Rights goals at odds with war on terror

Alliances are sought despite poor records

January 27, 2002|By Mark Matthews | Mark Matthews,SUN NATIONAL STAFF

WASHINGTON - As it expands its war on terrorism beyond Afghanistan, the United States finds the need to gain support from other governments clashing with long-standing commitments to expand human rights and democracy worldwide.

From Indonesia to the Middle East, the United States is reaching out to governments and military establishments with poor or questionable human rights records for help in uprooting al-Qaida cells and cracking down on Islamic terrorists threatening Americans, garbling its message on human rights.

Nowhere will this clash of interests be in plainer view than today in Uzbekistan, whose authoritarian government is waging a war against Islamic extremists marked by what human rights groups say is suppression of dissent, torture and widespread arrests of people for practicing conservative Muslim beliefs.

FOR THE RECORD - An article Sunday incorrectly described Dushanbe as the capital of Uzbekistan. Dushanbe is the capital of Tajikistan. Tashkent is the capital of Uzbekistan. The Sun regrets the error.

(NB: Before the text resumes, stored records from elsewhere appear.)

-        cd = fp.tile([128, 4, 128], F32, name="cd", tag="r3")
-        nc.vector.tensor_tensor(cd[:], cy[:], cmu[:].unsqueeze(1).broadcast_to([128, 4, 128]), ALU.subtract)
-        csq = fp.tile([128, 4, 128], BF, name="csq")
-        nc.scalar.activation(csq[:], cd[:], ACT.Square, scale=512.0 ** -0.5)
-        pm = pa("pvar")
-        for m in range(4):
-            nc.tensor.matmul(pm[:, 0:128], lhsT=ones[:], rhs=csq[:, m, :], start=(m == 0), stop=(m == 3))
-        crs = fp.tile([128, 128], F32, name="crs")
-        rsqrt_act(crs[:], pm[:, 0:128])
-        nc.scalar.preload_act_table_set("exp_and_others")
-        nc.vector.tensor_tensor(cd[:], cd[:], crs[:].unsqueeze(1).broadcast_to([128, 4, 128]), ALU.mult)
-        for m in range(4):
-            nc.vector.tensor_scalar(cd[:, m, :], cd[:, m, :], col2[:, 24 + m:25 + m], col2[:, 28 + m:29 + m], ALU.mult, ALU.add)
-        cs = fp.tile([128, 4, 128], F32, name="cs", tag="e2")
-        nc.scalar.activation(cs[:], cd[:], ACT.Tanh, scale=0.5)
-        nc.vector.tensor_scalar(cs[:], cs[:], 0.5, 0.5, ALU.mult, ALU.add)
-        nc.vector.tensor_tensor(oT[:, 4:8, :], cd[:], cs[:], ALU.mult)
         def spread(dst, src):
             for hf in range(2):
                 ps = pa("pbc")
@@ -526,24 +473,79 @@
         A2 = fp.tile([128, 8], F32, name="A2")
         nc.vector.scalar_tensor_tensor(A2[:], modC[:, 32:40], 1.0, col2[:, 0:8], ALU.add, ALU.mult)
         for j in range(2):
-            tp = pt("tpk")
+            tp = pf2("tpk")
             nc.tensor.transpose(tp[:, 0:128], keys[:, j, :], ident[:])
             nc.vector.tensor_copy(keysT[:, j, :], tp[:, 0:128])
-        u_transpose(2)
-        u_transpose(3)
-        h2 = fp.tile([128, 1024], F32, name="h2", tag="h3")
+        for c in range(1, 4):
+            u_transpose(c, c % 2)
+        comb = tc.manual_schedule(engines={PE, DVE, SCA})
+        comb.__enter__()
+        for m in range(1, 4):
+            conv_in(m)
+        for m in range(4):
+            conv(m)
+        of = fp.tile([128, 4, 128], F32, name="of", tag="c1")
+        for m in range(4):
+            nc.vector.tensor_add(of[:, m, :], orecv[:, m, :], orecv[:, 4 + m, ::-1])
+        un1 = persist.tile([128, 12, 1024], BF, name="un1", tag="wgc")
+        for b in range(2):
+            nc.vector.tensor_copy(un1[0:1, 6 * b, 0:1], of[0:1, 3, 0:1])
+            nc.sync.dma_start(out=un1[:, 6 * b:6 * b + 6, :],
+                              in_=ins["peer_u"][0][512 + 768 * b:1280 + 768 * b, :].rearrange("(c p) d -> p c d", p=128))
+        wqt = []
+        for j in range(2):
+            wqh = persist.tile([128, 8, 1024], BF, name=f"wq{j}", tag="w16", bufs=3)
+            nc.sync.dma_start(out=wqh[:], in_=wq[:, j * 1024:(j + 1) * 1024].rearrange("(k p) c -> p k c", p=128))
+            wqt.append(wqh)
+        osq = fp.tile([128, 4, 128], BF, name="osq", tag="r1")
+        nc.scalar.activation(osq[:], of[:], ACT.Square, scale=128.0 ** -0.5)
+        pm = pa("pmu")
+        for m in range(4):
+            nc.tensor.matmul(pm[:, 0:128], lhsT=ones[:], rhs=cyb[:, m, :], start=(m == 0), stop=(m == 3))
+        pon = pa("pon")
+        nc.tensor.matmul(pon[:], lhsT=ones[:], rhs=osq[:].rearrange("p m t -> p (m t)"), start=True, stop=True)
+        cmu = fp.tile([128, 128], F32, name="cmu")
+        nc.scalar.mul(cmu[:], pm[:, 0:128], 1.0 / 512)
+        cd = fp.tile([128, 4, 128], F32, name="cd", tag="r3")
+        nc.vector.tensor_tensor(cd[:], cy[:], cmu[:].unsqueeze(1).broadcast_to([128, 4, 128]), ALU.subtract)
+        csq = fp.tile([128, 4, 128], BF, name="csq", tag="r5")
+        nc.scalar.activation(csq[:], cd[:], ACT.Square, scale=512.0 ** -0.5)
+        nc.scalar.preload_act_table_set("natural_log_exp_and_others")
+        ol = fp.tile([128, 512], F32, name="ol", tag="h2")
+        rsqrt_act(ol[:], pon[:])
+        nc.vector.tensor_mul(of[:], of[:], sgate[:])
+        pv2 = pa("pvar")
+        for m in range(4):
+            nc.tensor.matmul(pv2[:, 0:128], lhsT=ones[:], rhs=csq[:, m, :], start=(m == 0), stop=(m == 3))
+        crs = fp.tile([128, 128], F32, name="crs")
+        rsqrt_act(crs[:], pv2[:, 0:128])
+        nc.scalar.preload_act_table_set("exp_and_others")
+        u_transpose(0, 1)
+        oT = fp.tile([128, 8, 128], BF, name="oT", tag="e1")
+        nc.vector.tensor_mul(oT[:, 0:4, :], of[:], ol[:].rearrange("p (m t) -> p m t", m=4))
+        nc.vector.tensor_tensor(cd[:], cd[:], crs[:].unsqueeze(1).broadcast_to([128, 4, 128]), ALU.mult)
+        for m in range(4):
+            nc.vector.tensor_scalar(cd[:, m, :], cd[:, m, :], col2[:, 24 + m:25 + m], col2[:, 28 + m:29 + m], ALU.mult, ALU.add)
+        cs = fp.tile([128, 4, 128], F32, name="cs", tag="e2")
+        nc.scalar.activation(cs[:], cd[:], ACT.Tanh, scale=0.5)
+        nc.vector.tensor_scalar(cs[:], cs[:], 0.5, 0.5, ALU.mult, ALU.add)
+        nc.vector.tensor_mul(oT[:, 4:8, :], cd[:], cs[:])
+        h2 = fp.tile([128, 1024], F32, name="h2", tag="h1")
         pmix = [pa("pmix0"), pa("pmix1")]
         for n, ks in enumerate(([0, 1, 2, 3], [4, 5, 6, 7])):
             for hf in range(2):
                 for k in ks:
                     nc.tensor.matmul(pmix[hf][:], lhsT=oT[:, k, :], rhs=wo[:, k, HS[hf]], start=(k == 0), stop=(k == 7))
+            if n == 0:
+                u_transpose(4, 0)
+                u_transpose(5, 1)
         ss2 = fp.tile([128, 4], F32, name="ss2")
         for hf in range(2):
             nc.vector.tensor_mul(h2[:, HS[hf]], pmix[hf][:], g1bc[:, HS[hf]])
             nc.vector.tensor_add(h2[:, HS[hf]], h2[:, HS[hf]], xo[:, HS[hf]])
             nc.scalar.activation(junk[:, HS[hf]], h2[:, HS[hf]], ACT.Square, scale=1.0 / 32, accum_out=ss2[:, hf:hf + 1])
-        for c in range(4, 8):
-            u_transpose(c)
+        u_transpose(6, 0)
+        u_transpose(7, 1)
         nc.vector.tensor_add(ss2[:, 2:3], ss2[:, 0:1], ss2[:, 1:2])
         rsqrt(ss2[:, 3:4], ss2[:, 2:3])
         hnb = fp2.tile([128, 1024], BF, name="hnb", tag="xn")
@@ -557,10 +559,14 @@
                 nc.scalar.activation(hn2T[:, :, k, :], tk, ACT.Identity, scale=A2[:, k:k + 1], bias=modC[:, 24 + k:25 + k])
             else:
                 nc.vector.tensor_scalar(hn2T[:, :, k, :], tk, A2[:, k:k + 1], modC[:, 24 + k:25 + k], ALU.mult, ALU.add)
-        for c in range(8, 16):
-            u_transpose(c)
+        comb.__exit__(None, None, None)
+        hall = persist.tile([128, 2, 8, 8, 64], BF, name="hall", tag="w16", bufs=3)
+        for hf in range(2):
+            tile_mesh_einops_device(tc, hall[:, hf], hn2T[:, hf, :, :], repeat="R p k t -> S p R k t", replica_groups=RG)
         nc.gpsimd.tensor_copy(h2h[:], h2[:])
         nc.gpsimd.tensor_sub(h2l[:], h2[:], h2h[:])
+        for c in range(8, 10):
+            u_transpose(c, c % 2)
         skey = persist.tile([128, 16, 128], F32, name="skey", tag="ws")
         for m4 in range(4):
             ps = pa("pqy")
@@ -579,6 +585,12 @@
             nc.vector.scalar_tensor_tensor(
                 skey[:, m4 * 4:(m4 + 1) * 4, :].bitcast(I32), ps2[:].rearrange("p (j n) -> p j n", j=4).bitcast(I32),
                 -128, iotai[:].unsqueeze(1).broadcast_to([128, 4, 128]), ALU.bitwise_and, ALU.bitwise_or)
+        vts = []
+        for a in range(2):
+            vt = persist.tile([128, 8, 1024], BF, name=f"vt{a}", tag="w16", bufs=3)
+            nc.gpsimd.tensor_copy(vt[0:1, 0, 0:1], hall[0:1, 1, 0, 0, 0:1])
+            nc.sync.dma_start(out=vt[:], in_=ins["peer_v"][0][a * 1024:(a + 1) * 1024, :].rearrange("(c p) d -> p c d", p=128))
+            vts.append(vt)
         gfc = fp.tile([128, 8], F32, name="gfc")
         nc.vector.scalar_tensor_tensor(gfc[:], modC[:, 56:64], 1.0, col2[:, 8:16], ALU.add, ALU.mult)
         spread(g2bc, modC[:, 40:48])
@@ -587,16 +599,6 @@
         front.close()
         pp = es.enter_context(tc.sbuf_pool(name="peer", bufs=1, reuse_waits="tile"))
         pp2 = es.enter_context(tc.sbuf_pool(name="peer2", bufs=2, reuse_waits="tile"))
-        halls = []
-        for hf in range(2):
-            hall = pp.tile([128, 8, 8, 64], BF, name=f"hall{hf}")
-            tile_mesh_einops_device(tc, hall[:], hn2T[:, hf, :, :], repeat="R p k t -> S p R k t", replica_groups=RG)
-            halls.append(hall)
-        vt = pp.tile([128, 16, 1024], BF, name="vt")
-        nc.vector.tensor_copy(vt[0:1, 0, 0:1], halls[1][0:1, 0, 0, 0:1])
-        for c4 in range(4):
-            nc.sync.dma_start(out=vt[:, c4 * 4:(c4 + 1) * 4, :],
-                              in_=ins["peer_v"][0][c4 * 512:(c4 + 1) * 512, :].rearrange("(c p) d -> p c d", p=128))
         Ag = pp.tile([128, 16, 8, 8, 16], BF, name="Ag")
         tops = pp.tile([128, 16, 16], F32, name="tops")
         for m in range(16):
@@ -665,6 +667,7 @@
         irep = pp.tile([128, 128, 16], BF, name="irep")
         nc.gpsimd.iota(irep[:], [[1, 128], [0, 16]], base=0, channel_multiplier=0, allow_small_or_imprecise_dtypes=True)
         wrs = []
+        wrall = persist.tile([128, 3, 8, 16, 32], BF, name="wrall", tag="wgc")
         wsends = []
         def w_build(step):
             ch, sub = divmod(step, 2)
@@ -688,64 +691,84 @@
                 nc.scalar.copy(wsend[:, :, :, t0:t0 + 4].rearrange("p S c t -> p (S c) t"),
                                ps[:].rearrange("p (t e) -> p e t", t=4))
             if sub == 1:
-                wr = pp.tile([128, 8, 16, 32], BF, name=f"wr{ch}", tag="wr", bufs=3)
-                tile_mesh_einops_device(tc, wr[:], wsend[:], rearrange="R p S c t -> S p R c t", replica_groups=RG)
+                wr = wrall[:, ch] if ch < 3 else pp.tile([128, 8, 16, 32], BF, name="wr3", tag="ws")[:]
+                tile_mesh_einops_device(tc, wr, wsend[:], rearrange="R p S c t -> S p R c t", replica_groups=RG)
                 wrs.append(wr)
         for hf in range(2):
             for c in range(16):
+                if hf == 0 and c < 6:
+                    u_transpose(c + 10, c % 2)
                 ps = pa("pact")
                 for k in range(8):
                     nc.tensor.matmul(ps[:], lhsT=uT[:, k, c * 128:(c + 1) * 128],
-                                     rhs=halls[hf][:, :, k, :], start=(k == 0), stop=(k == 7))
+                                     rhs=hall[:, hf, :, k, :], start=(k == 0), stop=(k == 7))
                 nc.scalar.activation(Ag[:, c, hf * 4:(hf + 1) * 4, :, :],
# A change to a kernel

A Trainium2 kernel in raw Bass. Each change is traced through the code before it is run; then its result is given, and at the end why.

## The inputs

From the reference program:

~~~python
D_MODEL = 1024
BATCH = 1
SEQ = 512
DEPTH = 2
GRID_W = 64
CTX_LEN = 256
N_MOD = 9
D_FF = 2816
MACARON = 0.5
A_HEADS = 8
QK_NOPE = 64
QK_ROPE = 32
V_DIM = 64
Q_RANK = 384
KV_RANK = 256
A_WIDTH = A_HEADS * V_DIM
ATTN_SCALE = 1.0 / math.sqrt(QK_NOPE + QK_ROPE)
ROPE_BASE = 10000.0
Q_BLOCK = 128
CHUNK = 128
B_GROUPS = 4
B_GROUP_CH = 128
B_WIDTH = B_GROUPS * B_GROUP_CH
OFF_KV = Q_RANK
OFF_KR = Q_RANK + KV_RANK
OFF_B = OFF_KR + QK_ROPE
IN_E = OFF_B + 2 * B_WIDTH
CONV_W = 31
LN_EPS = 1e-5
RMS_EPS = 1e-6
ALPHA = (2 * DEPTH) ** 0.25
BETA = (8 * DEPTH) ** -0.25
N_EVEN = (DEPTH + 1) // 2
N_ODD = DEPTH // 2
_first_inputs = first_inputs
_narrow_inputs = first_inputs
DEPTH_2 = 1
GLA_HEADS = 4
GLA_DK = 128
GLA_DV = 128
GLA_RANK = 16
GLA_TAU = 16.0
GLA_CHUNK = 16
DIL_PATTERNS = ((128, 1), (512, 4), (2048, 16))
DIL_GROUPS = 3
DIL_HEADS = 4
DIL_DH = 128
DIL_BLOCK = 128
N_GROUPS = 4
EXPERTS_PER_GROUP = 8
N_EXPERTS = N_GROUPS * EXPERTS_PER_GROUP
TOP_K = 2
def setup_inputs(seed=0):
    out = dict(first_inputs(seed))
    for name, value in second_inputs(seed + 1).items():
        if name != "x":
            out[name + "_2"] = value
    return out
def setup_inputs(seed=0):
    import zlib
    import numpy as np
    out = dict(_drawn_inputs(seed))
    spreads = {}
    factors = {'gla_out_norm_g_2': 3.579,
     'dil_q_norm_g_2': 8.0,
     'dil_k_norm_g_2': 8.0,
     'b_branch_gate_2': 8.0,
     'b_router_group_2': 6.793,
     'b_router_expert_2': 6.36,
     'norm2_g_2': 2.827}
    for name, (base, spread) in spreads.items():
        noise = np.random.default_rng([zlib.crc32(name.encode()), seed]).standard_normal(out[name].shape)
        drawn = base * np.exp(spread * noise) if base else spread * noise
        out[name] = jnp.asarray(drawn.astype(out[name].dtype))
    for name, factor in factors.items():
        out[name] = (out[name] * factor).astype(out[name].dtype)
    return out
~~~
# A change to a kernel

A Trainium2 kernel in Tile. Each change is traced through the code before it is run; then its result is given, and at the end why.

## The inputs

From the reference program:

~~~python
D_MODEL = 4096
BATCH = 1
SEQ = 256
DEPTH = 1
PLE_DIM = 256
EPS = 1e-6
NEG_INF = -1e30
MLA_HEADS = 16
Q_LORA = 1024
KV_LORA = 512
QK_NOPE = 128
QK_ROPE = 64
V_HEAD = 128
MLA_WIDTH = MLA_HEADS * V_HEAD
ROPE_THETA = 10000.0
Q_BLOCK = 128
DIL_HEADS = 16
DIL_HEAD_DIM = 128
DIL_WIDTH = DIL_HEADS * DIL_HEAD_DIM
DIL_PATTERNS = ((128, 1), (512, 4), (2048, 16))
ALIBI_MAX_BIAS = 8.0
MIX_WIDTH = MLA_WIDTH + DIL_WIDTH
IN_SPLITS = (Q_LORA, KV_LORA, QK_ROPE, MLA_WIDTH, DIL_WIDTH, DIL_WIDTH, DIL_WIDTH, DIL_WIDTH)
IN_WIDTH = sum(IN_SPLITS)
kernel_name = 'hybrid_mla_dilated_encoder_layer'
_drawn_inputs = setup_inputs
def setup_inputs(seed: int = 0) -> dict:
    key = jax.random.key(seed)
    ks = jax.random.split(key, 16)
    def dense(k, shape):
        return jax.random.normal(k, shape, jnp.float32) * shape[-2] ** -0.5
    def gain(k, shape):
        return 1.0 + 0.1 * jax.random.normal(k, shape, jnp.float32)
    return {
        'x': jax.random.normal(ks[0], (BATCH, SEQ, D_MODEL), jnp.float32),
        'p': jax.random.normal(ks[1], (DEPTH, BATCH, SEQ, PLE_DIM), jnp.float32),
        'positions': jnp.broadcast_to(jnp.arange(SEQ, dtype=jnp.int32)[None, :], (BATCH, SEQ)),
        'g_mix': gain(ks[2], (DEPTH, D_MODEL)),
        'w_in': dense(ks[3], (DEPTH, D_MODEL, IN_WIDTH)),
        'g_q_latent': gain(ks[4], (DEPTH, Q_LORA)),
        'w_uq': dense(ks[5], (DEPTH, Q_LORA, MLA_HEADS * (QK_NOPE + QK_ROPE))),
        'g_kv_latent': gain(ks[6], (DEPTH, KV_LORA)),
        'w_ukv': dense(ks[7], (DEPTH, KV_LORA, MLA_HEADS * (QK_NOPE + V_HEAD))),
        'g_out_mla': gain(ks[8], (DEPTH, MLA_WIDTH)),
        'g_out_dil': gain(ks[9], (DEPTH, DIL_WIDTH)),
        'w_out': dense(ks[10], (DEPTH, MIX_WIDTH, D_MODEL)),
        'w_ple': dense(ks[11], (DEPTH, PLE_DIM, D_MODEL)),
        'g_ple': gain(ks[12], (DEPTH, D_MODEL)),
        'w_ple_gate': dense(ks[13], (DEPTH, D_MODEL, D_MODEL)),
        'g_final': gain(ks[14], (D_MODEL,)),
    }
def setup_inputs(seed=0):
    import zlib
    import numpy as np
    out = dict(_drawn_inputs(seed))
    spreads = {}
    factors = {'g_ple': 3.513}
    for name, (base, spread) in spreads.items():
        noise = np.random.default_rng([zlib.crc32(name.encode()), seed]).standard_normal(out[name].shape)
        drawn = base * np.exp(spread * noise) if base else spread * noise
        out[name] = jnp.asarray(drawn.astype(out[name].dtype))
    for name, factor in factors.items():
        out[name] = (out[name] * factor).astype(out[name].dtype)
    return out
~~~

In a show of disapproval, the United States is refusing to send election observers to today's referendum, which would extend the one-party rule of President Islam Karimov to 2012. "Basically, it's a joke," one U.S. official said of the referendum.

But at the same time, a high-level U.S. delegation of State Department and Pentagon officials will be in Tashkent, the Uzbek capital, today to deepen America's security and economic relationship with Uzbekistan, which has won $100 million in aid for providing a U.S. base for the war in neighboring Afghanistan.

Meanwhile, the U.S. military's detention of al-Qaida and Taliban fighters in Cuba continues to draw complaints from America's European allies despite the Pentagon's insistence that the men are being treated humanely.

"There's a conflict between a human rights agenda they're still committed to and a counterterror agenda that's taking precedence right now," said Tom Malinowski, Washington advocacy director for Human Rights Watch.

In a report Jan. 16, the international watchdog group warned that the anti-terror campaign led by the United States was "inspiring opportunistic attacks on civil liberties around the world."

"Some countries, such as Russia, Uzbekistan and Egypt, are using the war on terror to justify abusive military campaigns or crackdowns on domestic political opponents," Human Rights Watch said.

Nina Bang-Jensen of the Coalition for International Justice cautioned that the administration may "ally with some pretty awful regimes."

"I hope as we make temporary alliances we retain the right to criticize," she said. But she added: "Terrorists are the ultimate abusers of human rights. They kill civilians and attempt to close down open societies."

The State Department acknowledges that human rights violations undermine the war on terrorism by so limiting peaceful forms of dissent that opponents of oppressive governments may feel they have no alternative to violence.

"We believe around the world that the best guarantee of stability, the best way to avoid terrorism and some of the sources of terrorism is to offer political avenues to resolve issues, to offer avenues for freedom of expression," State Department spokesman Richard Boucher said last week. "We see maintaining and expanding human rights as an essential part of fighting terrorism."

`Taking advantage'

But fulfilling that pledge poses a problem. In the case of Russia, the Bush administration backed President Vladimir V. Putin's contention this fall that some Chechen rebels were aligned with Osama bin Laden's al-Qaida network. The American statement was widely seen as a reward to Putin for allowing the United States to base its forces on territory of the former Soviet Union for the campaign in Afghanistan.

Since then, "Russians are definitely taking advantage of the fact" to crush the rebellion "like a bug," a U.S. official said.

The Russian crackdown has become so brutal that Boucher denounced Russia on Jan. 10 for what he called a "number of credible reports of massive human rights violations" that "contribute to an environment that's favorable toward terrorism."

In the Israeli-Palestinian conflict, the administration in recent days has put all its emphasis on pressuring Yasser Arafat to clamp down on militant groups that dispatch gunmen and suicide bombers to kill Israeli civilians. In the process, it has been nearly silent about Israeli actions that it used to criticize harshly, such as targeted killings of Palestinian militants.

Officials say the administration reacts to each such killing on a case-by-case basis and is inclined to be understanding about Israel's targeting of a known terrorist.

The administration's approach has drawn little reaction from Capitol Hill, where even Democrats are sharply divided over what restraints to put on the administration's campaign against terrorism.


Congress recently adopted an amendment sponsored by Sen. Daniel K. Inouye, Democrat of Hawaii, that opens a loophole for the administration to resume military-to-military cooperation with Indonesia.